### Work to complete
Scan the records for the word "cores". Report each line where it occurs.

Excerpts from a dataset
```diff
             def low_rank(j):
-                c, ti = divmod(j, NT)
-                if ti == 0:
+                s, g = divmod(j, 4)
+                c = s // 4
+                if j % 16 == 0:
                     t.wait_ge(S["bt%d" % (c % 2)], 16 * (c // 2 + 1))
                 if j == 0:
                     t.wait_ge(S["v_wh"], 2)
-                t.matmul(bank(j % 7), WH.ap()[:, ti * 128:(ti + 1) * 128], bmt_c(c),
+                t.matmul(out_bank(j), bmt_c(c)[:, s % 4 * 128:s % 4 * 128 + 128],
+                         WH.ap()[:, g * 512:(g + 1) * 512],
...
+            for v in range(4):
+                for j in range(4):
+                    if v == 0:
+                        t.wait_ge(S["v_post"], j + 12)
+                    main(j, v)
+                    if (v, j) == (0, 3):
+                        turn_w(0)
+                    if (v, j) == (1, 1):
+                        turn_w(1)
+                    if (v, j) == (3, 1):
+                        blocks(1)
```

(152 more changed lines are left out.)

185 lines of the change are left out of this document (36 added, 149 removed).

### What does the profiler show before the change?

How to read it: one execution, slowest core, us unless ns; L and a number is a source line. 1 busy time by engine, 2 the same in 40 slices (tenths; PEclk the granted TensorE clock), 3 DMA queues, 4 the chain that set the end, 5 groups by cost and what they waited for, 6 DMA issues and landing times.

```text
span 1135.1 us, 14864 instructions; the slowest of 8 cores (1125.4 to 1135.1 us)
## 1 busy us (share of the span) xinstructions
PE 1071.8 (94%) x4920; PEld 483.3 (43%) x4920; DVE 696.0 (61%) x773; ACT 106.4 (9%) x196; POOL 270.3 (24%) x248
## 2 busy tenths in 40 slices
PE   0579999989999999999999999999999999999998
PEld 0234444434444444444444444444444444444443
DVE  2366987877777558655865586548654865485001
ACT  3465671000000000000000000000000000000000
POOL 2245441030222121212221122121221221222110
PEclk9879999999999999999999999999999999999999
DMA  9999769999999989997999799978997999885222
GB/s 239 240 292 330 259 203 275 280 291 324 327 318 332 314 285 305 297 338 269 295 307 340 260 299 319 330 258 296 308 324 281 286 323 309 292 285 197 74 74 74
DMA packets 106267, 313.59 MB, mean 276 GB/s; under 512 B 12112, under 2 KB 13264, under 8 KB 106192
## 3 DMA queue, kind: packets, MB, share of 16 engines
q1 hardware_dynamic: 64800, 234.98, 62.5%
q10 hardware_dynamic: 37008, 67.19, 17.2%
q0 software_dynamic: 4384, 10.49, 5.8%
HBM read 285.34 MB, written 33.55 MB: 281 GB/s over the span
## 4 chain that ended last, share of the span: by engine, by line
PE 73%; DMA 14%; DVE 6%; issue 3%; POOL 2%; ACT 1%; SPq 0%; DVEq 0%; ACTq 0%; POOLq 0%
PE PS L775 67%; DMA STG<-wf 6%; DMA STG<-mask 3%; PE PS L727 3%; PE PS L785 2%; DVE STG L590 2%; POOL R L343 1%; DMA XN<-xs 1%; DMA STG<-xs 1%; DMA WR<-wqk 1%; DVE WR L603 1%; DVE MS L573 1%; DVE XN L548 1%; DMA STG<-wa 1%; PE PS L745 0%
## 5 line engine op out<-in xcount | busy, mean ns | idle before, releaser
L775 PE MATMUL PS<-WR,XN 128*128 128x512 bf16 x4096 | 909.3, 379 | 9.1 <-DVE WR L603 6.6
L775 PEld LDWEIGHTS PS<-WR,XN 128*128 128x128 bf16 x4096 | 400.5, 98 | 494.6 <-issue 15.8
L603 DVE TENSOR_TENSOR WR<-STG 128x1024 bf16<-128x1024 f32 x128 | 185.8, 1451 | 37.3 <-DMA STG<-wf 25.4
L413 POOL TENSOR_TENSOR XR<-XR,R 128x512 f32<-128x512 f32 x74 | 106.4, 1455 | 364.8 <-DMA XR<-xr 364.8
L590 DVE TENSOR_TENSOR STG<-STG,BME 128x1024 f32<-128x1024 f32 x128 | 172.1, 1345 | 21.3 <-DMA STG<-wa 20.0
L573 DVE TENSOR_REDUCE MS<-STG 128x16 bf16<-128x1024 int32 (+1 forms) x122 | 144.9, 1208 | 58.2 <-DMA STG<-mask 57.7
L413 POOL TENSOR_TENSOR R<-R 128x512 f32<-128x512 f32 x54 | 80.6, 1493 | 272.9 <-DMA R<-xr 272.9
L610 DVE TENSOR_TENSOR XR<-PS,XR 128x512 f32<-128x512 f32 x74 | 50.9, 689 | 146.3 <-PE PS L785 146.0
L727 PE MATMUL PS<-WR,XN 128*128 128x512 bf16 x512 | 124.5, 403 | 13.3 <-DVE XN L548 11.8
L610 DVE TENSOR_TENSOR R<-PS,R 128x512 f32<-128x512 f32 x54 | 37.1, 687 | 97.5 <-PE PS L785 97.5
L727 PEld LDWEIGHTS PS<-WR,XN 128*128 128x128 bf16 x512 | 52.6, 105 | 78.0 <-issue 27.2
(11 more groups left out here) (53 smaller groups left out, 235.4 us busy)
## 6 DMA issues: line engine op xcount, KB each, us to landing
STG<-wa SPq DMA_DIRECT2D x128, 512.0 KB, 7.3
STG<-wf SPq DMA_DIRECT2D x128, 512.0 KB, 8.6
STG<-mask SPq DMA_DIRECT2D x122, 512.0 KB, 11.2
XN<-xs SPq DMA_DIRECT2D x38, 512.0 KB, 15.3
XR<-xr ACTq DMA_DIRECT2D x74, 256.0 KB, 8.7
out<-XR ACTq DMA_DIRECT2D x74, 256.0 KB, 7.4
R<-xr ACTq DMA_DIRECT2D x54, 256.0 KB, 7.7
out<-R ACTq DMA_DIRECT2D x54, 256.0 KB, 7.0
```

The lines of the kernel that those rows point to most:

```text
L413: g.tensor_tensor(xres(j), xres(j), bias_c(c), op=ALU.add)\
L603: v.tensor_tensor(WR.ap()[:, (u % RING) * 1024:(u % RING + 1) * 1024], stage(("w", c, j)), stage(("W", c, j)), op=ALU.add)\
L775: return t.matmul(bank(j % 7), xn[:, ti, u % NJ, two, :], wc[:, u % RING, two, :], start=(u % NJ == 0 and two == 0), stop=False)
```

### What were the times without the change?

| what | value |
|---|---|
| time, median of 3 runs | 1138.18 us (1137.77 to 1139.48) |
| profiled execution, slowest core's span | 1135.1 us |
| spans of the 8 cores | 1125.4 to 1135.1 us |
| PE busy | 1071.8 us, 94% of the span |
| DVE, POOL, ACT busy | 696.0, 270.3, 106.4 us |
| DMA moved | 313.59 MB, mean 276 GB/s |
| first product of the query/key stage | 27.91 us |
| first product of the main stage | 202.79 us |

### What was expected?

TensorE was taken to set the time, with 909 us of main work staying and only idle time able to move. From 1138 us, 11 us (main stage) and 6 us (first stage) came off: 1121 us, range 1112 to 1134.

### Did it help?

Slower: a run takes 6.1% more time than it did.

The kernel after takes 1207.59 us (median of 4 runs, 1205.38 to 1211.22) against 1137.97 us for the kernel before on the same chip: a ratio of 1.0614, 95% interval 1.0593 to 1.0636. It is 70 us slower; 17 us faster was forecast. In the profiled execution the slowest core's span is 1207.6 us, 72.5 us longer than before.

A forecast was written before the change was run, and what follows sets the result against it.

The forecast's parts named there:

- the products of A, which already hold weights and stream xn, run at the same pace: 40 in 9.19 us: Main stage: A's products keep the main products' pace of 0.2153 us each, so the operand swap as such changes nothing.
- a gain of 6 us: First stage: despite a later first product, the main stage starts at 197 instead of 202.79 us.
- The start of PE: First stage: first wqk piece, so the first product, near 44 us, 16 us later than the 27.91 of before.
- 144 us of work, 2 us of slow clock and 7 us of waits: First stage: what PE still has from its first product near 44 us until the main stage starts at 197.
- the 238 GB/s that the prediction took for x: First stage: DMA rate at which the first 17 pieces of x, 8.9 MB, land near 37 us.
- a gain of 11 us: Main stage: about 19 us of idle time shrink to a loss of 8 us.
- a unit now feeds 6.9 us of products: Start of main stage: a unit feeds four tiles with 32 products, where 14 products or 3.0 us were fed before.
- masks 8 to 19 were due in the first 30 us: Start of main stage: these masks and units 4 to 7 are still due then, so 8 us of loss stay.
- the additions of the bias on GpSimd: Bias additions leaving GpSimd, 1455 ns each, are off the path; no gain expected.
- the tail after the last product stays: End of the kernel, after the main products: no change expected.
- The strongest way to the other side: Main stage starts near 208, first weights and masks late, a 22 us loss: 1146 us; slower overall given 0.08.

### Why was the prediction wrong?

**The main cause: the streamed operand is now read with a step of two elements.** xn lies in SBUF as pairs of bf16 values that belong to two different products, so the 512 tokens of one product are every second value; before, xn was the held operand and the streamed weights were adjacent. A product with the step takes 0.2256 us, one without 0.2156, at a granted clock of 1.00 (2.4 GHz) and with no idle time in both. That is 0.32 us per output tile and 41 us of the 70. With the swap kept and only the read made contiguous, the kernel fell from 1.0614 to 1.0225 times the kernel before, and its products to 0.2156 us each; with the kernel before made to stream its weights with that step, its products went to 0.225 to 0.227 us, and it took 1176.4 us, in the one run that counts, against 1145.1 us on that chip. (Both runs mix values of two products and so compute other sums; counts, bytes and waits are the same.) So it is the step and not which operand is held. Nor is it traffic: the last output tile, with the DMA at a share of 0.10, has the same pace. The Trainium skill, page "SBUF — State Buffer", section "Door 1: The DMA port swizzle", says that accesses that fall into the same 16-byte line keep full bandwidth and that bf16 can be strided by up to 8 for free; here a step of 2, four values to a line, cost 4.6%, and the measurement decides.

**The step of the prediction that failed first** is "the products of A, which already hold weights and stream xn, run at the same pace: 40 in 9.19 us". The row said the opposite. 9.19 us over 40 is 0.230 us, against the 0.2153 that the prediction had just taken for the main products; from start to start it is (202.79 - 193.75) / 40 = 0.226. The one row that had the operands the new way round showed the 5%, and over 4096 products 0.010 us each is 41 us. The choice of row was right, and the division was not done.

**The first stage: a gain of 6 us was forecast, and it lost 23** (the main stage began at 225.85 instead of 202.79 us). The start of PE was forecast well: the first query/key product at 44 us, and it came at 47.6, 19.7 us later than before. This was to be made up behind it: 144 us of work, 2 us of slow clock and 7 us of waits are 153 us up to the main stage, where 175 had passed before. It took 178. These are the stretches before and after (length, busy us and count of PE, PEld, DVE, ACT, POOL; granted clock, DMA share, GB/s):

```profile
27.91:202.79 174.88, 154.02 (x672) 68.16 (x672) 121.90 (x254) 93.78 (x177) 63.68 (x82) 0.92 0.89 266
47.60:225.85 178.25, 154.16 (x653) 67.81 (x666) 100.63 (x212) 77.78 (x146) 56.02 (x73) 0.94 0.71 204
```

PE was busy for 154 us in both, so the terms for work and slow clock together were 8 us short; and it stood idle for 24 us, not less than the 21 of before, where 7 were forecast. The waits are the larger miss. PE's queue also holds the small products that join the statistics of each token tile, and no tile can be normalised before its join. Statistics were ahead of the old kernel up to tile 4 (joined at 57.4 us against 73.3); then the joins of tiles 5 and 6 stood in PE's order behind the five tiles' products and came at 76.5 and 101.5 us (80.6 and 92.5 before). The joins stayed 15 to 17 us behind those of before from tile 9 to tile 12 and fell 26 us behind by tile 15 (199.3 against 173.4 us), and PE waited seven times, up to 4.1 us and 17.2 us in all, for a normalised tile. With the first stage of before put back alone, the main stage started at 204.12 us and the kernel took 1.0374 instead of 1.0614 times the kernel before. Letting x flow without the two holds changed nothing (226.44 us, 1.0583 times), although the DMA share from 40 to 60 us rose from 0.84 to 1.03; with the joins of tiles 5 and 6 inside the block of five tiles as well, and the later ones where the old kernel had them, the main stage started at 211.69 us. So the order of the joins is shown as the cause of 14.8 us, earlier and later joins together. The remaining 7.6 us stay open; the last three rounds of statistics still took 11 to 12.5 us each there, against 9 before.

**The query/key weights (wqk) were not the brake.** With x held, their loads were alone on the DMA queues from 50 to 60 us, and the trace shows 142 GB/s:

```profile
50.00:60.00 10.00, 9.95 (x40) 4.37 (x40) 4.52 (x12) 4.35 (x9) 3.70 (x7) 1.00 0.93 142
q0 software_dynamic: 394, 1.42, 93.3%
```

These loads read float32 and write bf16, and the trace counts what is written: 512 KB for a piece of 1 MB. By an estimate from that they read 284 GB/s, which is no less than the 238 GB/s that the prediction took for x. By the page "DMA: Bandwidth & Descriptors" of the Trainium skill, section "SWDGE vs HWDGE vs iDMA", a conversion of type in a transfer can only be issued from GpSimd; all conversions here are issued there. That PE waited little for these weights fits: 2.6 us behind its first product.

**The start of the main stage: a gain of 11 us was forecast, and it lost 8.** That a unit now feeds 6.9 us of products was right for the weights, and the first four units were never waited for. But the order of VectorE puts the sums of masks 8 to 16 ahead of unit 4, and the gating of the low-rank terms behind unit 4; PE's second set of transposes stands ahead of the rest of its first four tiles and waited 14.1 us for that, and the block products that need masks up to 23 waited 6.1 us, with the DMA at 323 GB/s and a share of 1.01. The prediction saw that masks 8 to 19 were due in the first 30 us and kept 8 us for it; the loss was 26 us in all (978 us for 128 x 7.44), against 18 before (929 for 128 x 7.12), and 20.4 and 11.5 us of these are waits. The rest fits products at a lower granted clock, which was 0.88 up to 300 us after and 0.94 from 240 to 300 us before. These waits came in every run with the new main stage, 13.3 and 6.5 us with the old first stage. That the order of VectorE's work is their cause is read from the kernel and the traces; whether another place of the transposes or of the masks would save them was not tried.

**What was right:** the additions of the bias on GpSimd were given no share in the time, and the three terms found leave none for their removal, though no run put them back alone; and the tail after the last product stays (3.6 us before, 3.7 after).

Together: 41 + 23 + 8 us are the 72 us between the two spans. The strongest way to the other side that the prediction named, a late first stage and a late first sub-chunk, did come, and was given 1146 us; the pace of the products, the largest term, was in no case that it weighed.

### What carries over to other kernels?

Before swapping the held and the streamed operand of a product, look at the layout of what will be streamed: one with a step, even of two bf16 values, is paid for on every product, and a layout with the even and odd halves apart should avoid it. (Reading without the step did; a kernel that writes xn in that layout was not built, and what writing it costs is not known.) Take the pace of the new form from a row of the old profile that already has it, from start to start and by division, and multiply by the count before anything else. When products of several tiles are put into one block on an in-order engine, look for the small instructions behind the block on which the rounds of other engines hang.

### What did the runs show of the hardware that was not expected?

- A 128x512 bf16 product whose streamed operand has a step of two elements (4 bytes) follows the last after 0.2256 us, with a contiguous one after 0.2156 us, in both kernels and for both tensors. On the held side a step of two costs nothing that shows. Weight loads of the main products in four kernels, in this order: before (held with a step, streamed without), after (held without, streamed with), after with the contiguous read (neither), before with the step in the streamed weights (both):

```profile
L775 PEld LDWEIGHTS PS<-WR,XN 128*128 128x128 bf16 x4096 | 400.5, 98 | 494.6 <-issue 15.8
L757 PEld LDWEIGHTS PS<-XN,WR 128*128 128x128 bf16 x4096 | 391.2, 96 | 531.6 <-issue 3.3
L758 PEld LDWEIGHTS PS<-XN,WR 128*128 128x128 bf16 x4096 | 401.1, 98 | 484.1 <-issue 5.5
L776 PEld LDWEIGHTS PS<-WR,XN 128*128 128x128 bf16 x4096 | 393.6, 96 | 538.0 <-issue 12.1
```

### Task response
span 1135.1 us, 14864 instructions; the slowest of 8 cores (1125.4 to 1135.1 us)
| spans of the 8 cores | 1125.4 to 1135.1 us |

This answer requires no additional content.